Growth cone apical protrusion from the central domain tipped by ADAM17 MMP
3D rotation of a super resolution SIM
image of a human forebrain neuron growth cone derived from an iPSC on LNimmunolabelled for MTs (blue), F-actin (red) and ADAM17 (green). Note that
a F-actin foci in the central domain is associated with an apical protrusion that is also ADAM17 positive. Image z-series was collected on a DeltaVision OMX-SIM microscope.
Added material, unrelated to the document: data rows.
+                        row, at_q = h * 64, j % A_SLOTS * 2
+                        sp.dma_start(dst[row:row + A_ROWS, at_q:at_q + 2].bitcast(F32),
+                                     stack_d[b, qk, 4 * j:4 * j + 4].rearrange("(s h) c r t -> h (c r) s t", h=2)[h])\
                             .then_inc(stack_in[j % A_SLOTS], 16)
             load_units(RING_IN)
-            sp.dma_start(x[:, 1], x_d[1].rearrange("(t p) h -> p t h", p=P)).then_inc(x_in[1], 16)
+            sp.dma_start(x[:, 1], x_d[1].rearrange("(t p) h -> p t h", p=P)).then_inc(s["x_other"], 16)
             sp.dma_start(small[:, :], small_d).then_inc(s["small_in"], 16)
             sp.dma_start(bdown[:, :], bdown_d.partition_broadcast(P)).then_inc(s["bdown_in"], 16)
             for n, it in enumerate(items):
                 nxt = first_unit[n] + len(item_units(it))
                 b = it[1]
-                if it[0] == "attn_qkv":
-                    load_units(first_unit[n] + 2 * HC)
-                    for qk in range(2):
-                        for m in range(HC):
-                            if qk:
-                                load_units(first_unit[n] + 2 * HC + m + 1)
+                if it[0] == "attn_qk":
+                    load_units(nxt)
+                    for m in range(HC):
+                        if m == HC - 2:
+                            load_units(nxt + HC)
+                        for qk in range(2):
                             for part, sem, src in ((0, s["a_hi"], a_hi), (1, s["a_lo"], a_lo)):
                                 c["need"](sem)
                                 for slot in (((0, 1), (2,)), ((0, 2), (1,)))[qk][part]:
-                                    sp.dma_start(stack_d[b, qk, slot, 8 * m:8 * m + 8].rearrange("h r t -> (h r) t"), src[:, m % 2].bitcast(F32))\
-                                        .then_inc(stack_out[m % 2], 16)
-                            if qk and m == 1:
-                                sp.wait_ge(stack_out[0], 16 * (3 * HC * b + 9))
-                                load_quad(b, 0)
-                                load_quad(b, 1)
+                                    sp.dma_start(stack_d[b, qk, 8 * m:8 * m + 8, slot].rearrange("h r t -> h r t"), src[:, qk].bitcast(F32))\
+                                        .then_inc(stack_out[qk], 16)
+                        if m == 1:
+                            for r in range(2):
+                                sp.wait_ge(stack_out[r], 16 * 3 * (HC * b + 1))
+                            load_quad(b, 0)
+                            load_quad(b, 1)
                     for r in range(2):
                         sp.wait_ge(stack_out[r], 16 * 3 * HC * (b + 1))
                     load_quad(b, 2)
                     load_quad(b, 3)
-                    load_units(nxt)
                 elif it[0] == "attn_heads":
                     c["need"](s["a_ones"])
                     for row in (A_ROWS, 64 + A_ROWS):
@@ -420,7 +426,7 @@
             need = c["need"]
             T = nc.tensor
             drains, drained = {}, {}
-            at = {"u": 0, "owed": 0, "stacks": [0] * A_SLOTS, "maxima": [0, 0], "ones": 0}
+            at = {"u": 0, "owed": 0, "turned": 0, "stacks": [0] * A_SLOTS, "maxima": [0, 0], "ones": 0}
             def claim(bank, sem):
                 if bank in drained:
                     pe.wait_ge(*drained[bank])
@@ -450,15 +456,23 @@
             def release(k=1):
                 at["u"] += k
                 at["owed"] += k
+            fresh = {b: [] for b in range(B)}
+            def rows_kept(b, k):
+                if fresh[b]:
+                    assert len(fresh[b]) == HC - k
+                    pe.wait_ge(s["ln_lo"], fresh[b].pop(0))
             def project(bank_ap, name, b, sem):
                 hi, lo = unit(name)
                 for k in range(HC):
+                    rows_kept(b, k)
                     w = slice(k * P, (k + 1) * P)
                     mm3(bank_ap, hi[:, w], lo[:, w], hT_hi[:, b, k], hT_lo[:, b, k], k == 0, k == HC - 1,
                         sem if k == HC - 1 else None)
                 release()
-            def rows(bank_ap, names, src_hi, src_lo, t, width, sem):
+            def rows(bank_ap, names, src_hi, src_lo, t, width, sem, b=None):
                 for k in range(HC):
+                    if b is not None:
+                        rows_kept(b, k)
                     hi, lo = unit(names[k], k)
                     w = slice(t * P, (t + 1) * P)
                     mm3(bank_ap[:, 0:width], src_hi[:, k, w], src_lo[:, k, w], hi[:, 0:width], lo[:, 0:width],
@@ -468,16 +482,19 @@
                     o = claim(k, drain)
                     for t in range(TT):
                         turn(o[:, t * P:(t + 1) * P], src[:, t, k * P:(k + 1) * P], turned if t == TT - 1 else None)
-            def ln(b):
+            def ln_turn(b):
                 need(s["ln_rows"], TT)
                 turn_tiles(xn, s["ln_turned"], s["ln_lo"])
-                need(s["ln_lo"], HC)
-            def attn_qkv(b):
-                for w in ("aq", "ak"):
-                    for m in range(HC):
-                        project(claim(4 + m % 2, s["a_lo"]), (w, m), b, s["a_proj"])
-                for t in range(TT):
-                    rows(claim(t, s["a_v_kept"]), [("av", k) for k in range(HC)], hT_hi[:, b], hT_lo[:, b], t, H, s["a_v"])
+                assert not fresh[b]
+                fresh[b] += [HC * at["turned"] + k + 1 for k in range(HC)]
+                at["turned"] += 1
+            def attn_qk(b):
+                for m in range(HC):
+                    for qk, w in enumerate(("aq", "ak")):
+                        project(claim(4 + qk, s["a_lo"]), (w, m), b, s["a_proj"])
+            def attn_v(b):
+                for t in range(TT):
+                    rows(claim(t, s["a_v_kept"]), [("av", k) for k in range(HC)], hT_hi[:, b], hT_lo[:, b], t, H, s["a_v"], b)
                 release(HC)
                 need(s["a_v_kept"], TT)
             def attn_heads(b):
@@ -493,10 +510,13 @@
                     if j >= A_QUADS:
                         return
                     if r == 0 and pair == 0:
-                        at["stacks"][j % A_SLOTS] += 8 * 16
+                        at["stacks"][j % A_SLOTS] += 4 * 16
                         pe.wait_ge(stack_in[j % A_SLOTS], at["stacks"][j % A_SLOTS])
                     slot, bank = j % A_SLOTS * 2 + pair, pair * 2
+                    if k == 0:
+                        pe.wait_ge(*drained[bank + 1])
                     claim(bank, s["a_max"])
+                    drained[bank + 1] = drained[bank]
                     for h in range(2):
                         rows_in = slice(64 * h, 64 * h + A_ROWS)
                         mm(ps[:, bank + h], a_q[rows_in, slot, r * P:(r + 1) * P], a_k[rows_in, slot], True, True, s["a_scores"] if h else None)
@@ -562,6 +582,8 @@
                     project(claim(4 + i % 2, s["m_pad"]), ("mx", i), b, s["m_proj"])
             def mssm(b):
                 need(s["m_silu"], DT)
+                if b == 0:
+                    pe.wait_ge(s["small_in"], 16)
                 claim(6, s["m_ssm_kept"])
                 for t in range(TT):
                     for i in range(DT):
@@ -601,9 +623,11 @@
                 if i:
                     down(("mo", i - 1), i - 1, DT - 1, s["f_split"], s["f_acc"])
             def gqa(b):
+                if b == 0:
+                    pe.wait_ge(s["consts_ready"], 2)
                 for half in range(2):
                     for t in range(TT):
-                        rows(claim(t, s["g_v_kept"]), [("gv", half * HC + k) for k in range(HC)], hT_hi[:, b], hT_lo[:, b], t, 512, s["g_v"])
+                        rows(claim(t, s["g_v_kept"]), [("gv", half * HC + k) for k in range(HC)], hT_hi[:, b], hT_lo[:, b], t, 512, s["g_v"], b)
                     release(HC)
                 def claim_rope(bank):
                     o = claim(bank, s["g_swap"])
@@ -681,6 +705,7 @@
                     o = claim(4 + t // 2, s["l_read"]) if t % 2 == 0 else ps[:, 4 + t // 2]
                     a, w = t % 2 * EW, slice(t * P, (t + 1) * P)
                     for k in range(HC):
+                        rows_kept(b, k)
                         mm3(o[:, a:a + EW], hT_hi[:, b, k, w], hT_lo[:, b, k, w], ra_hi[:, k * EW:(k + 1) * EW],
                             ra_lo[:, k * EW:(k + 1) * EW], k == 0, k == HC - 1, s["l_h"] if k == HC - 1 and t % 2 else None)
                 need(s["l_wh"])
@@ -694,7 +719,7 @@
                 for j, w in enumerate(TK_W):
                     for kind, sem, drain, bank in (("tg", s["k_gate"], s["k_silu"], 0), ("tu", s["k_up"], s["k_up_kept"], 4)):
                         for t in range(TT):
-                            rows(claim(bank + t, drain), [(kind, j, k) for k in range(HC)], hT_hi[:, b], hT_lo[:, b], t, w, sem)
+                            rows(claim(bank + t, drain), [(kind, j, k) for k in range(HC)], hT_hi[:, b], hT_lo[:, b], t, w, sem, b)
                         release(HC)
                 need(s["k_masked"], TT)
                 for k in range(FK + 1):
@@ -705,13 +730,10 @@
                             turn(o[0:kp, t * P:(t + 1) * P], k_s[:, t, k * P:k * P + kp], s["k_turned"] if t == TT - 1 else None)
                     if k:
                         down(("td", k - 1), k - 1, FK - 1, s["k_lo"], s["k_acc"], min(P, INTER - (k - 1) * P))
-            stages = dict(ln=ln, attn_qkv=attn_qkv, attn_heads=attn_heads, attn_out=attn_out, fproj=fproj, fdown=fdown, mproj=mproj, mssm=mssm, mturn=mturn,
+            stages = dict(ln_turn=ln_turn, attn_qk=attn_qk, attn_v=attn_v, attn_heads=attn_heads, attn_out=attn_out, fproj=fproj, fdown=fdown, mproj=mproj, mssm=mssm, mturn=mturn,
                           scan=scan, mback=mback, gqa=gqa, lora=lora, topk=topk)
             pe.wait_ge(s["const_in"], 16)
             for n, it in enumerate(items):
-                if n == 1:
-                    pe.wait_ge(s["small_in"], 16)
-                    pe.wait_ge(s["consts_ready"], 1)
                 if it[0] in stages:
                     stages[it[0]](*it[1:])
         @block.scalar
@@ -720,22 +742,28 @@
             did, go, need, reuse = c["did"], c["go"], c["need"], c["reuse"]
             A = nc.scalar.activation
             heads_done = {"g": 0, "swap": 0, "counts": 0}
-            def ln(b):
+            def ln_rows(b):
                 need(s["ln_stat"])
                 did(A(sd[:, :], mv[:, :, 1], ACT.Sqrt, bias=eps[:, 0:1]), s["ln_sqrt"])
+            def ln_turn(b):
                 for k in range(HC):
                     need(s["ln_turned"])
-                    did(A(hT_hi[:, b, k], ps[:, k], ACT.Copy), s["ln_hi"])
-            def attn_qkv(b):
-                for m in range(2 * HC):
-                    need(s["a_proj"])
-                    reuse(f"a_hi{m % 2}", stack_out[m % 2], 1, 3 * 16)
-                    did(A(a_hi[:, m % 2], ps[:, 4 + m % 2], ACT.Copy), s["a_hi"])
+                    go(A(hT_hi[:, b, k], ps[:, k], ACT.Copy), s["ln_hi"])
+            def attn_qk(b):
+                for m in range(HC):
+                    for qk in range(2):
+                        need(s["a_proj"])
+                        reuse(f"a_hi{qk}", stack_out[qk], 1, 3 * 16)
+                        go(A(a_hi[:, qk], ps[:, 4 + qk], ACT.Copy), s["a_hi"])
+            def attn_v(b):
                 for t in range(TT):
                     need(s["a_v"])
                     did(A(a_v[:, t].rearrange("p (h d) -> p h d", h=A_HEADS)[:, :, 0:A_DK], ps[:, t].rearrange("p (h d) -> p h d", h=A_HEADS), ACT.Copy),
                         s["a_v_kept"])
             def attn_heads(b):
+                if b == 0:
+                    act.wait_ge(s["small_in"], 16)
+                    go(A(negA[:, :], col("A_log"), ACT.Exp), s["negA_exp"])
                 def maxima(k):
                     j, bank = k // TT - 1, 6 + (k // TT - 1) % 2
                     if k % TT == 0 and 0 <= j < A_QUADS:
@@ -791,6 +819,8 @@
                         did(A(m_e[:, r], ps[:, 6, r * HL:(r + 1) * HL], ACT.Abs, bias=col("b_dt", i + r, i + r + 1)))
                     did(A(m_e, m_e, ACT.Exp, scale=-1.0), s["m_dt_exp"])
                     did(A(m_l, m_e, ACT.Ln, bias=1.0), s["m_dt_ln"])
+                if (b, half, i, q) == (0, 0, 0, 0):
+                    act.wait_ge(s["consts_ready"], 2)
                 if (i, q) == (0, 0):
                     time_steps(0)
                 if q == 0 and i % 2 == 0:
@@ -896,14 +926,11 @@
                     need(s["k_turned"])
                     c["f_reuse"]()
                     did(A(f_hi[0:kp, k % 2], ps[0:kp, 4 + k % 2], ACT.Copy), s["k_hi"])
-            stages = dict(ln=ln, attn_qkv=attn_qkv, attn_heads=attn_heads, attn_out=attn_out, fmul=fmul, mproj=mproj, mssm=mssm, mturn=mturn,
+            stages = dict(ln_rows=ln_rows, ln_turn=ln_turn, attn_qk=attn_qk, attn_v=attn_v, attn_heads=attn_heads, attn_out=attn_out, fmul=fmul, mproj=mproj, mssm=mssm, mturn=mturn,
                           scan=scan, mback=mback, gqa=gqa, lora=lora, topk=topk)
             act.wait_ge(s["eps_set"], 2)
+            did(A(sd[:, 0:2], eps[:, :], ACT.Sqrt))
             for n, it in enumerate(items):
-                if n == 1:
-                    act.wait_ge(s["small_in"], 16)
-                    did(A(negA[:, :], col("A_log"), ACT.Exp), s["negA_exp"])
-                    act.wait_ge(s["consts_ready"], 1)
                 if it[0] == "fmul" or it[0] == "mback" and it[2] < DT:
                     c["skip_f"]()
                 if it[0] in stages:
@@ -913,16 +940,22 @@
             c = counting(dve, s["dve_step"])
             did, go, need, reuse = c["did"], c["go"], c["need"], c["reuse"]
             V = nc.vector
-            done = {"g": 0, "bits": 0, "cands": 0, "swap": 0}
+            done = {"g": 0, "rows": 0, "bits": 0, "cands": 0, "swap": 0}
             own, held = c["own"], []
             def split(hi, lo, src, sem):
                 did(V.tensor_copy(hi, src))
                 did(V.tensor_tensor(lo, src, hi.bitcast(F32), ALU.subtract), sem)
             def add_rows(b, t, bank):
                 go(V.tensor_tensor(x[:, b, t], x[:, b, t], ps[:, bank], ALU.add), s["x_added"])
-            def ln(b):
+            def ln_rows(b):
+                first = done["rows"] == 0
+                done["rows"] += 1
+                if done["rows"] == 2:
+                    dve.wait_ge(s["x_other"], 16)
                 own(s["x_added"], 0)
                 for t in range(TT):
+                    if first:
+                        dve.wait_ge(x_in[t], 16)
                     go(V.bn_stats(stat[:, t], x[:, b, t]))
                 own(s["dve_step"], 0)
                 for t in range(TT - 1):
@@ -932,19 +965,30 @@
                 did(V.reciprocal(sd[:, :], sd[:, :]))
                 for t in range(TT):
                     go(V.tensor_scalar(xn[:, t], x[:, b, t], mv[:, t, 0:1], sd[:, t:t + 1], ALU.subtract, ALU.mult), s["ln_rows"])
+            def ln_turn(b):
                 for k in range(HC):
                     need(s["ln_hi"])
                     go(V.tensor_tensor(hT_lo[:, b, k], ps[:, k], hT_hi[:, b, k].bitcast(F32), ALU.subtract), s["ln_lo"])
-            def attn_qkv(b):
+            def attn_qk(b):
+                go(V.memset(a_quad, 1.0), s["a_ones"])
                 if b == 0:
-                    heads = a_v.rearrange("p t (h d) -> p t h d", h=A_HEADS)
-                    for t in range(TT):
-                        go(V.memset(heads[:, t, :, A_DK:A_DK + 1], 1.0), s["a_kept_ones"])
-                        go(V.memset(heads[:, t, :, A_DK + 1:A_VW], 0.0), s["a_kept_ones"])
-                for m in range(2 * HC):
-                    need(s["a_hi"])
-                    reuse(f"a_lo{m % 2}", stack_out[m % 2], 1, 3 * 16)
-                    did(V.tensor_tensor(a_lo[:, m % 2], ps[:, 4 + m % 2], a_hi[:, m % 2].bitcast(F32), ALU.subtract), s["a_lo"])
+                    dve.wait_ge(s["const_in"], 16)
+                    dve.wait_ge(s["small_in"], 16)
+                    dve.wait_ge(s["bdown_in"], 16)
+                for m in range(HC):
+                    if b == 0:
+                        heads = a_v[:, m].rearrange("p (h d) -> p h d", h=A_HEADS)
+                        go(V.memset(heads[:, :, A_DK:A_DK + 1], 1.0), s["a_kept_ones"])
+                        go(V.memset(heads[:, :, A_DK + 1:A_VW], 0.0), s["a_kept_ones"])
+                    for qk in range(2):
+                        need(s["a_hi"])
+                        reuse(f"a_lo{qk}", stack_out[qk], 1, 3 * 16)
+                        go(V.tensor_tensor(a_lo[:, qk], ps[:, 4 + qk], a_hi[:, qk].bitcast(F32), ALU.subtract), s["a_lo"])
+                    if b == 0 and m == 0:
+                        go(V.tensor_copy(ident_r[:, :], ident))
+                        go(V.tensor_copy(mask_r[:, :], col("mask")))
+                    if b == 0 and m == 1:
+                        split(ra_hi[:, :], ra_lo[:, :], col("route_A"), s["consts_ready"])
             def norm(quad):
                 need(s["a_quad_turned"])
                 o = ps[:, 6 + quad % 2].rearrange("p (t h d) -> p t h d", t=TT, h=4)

Motorneuron axons generate invadosomal protrusion prior to exiting the spinal cord
Three-dimensional rendering of immunofluorescently labeled neurons in the embryonic Xenopus spinal cord. A 24 hpf Xenopus embryo was fixed and immunolabeled for synaptotagmin2 (Znp1 antibody) and optically cleared. Confocal Z-series images were collected through the volume on one side of this embryo and reconstructed using Huygens essential software. Arrows indicate invadosome-like protrusions directed peripherally toward the myotome of nascent motoneuron axons on the ventral fascicle before exiting the CNS. Note absence of invadosomal protrusions on the dorsal fascicle. See Santiago-Medina et al., Development, 2015.